C. Threat Intelligence Integration
Correlate with MITRE ATLAS or CAPEC-600 series (Adversarial ML) frameworks to track known prompt manipulation TTPs.
8. Continuous Improvement Loop
To ensure resilience:
- Conduct prompt injection tabletop exercises quarterly.
- Update detection rules with new attack phrases observed in the wild.
- Feed sanitized incidents into a fine-tuning dataset so the model learns to reject similar future prompts.
- Integrate AI risk monitoring dashboards in Security Hub / Grafana / Kibana.
9. Example Automation Pipeline (AWS)
[User Prompt]
↓
[Input Sanitizer Lambda]
↓
[LLM Endpoint (Bedrock/SageMaker)]
↓
[Output Policy Validator]
↓
[Logging + CloudWatch Metrics]
↓
[EventBridge Rule: Injection Detected]
↓
[Lambda: Isolate + Notify SOC]
↓
[Security Hub Aggregation + GuardDuty Alerts]

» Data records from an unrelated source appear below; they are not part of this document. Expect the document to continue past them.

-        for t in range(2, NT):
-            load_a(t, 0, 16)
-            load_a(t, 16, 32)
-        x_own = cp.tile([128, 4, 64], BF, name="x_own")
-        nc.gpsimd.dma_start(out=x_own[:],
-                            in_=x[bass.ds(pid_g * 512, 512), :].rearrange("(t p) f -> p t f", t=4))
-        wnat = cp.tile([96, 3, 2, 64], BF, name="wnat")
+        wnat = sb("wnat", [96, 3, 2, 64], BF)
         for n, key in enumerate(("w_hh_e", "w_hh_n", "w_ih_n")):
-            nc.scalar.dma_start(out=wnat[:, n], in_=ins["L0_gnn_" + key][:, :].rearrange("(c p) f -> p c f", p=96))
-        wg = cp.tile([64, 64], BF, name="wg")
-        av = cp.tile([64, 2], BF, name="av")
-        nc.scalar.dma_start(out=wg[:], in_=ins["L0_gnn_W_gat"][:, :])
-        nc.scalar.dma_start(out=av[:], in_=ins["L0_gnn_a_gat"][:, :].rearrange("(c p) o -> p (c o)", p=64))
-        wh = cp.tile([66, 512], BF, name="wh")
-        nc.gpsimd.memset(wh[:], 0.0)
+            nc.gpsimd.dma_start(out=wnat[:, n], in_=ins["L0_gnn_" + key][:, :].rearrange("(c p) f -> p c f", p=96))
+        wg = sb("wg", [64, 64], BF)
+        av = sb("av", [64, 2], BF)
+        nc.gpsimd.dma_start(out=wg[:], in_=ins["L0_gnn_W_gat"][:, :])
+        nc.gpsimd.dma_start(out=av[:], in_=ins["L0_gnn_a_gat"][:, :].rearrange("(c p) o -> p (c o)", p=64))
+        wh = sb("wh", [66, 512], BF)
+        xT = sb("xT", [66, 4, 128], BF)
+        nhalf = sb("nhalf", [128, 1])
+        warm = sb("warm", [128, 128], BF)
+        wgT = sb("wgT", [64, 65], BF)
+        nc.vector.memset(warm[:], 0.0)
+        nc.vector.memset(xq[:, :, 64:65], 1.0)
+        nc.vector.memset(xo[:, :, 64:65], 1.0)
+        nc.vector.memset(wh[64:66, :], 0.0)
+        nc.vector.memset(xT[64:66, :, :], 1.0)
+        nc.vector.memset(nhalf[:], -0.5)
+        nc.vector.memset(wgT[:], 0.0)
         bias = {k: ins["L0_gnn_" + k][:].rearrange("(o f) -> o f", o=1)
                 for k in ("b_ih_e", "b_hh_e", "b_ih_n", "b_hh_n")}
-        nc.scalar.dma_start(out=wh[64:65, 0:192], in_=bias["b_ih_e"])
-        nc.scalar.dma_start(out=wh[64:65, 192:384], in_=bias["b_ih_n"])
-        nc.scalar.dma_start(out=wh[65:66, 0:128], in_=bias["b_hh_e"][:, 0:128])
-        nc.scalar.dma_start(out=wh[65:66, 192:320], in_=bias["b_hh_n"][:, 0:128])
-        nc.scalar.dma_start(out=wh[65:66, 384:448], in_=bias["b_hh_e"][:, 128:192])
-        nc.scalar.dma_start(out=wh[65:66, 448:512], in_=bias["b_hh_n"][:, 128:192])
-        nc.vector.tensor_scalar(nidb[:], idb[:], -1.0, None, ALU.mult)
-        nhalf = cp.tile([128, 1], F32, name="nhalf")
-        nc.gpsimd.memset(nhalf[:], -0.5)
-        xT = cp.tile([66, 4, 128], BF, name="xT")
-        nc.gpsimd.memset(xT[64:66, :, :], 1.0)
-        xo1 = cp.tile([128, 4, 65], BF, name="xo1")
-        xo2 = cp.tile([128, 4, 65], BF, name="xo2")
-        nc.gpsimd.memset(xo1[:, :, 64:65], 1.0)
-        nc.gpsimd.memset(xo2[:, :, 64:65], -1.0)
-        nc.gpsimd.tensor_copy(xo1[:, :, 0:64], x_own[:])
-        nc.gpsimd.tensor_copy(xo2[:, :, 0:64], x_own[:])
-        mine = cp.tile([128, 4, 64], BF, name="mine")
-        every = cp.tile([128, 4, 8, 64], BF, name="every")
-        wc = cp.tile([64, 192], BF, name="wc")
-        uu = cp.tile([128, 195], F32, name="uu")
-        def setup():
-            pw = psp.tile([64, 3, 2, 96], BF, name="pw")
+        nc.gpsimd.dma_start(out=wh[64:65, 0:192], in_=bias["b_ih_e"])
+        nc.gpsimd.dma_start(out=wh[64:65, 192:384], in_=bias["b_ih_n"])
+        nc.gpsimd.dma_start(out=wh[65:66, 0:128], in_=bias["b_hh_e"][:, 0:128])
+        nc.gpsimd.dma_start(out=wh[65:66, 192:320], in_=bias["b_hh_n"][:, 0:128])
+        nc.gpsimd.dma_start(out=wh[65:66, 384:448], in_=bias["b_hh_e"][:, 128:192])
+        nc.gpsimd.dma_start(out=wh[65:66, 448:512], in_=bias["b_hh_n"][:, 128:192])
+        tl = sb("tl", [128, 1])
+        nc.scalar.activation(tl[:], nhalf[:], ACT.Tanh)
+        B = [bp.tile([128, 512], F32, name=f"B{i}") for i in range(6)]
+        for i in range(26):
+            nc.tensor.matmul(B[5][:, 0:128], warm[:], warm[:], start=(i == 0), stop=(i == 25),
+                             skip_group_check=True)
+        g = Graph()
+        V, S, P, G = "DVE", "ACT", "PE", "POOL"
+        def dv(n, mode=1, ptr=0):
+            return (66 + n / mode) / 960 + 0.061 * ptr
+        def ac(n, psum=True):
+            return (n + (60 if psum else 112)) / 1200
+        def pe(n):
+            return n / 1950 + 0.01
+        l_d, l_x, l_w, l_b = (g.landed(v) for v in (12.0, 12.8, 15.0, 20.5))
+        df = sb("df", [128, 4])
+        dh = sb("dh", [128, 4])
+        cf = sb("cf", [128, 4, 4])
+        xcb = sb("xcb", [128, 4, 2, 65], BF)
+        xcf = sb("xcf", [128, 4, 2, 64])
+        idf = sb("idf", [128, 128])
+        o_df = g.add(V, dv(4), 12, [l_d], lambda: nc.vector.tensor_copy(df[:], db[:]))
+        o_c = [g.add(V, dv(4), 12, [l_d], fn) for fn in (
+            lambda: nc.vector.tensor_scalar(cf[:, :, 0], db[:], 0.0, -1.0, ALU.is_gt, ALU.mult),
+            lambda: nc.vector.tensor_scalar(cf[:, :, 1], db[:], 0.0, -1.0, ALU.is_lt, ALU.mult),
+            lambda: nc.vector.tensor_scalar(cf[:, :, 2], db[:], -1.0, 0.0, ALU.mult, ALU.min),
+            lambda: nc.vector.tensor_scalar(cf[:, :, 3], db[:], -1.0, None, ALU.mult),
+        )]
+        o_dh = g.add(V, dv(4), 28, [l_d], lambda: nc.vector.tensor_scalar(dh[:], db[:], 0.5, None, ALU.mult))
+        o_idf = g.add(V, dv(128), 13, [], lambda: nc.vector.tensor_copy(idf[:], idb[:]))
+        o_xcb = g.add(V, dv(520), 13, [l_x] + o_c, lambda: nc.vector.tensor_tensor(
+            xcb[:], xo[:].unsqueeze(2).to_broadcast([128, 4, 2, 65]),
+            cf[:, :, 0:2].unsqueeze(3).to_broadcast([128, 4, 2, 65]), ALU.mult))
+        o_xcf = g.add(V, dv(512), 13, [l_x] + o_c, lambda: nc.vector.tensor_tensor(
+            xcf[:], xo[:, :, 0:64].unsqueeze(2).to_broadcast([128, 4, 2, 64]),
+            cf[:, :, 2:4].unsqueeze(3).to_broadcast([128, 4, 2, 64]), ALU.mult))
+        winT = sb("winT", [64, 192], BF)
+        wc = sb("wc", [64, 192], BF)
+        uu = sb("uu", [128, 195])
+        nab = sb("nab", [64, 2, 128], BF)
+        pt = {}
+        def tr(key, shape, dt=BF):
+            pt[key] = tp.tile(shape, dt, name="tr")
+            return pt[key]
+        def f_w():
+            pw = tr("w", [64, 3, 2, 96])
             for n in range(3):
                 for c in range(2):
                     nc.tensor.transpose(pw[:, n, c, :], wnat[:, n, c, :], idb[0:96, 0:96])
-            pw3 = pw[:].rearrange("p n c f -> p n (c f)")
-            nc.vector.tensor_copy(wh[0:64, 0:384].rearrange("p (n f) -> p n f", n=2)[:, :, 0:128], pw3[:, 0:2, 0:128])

This end-to-end pipeline ensures that prompt injections are detected, blocked, and logged in real time — with automated containment and visibility into your centralized SOC.
Conclusion
Prompt injection incidents demand the same rigor as any major cybersecurity event.They bridge the gap between AppSec, DataSec, and AI ethics, requiring a cross-disciplinary response approach.
By integrating AI telemetry, AWS-native automation, and human-in-the-loop triage, enterprises can build AI systems that are not only intelligent but resilient and trustworthy.